Action item: Retype exactly the lines from the line with "added.append(d.ins)" to the end of the data, keeping both boundary lines.

(Data extracted from a collection)
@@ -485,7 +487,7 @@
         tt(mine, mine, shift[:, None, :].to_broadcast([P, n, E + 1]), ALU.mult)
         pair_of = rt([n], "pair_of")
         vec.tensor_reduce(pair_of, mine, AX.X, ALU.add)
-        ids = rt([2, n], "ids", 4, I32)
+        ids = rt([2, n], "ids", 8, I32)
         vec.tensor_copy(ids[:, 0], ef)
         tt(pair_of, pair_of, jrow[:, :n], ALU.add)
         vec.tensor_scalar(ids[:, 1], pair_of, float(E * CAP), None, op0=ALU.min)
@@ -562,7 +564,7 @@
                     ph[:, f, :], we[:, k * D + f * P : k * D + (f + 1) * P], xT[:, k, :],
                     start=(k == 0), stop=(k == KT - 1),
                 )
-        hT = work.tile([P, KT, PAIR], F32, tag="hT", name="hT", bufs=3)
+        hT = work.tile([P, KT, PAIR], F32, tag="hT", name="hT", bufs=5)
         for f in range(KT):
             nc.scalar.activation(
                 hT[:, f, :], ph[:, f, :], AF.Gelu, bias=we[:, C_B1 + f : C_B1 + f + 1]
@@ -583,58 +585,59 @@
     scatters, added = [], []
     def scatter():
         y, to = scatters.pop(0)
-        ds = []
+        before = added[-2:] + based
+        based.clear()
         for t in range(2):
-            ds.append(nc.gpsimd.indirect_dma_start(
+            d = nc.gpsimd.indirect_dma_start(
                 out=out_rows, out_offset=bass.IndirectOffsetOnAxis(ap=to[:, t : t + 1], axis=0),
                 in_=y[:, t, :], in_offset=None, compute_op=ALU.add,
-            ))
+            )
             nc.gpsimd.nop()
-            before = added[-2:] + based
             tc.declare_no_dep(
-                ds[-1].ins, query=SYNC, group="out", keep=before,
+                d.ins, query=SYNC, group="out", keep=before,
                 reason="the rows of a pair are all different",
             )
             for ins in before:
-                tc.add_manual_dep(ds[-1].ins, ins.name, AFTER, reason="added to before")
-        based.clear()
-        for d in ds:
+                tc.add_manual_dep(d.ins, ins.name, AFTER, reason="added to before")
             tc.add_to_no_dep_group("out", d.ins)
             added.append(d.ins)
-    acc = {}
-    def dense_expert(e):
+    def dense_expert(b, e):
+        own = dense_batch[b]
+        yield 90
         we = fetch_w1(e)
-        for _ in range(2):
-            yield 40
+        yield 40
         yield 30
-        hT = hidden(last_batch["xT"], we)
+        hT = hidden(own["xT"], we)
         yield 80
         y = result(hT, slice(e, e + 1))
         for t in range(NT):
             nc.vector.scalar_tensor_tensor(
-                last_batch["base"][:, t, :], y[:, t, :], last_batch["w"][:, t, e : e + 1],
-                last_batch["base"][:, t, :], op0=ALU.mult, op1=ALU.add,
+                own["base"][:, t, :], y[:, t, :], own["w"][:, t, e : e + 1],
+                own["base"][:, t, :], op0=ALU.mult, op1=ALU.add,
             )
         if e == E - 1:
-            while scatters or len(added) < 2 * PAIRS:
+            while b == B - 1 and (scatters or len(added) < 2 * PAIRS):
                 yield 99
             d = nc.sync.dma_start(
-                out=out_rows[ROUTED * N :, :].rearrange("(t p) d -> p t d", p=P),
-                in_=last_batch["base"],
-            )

Response to the task:
             added.append(d.ins)
-    acc = {}
-    def dense_expert(e):
+    def dense_expert(b, e):
+        own = dense_batch[b]
+        yield 90
         we = fetch_w1(e)
-        for _ in range(2):
-            yield 40
+        yield 40
         yield 30
-        hT = hidden(last_batch["xT"], we)
+        hT = hidden(own["xT"], we)
         yield 80
         y = result(hT, slice(e, e + 1))
         for t in range(NT):
             nc.vector.scalar_tensor_tensor(
-                last_batch["base"][:, t, :], y[:, t, :], last_batch["w"][:, t, e : e + 1],
-                last_batch["base"][:, t, :], op0=ALU.mult, op1=ALU.add,
+                own["base"][:, t, :], y[:, t, :], own["w"][:, t, e : e + 1],
+                own["base"][:, t, :], op0=ALU.mult, op1=ALU.add,
             )
         if e == E - 1:
-            while scatters or len(added) < 2 * PAIRS:
+            while b == B - 1 and (scatters or len(added) < 2 * PAIRS):
                 yield 99
             d = nc.sync.dma_start(
-                out=out_rows[ROUTED * N :, :].rearrange("(t p) d -> p t d", p=P),
-                in_=last_batch["base"],
-            )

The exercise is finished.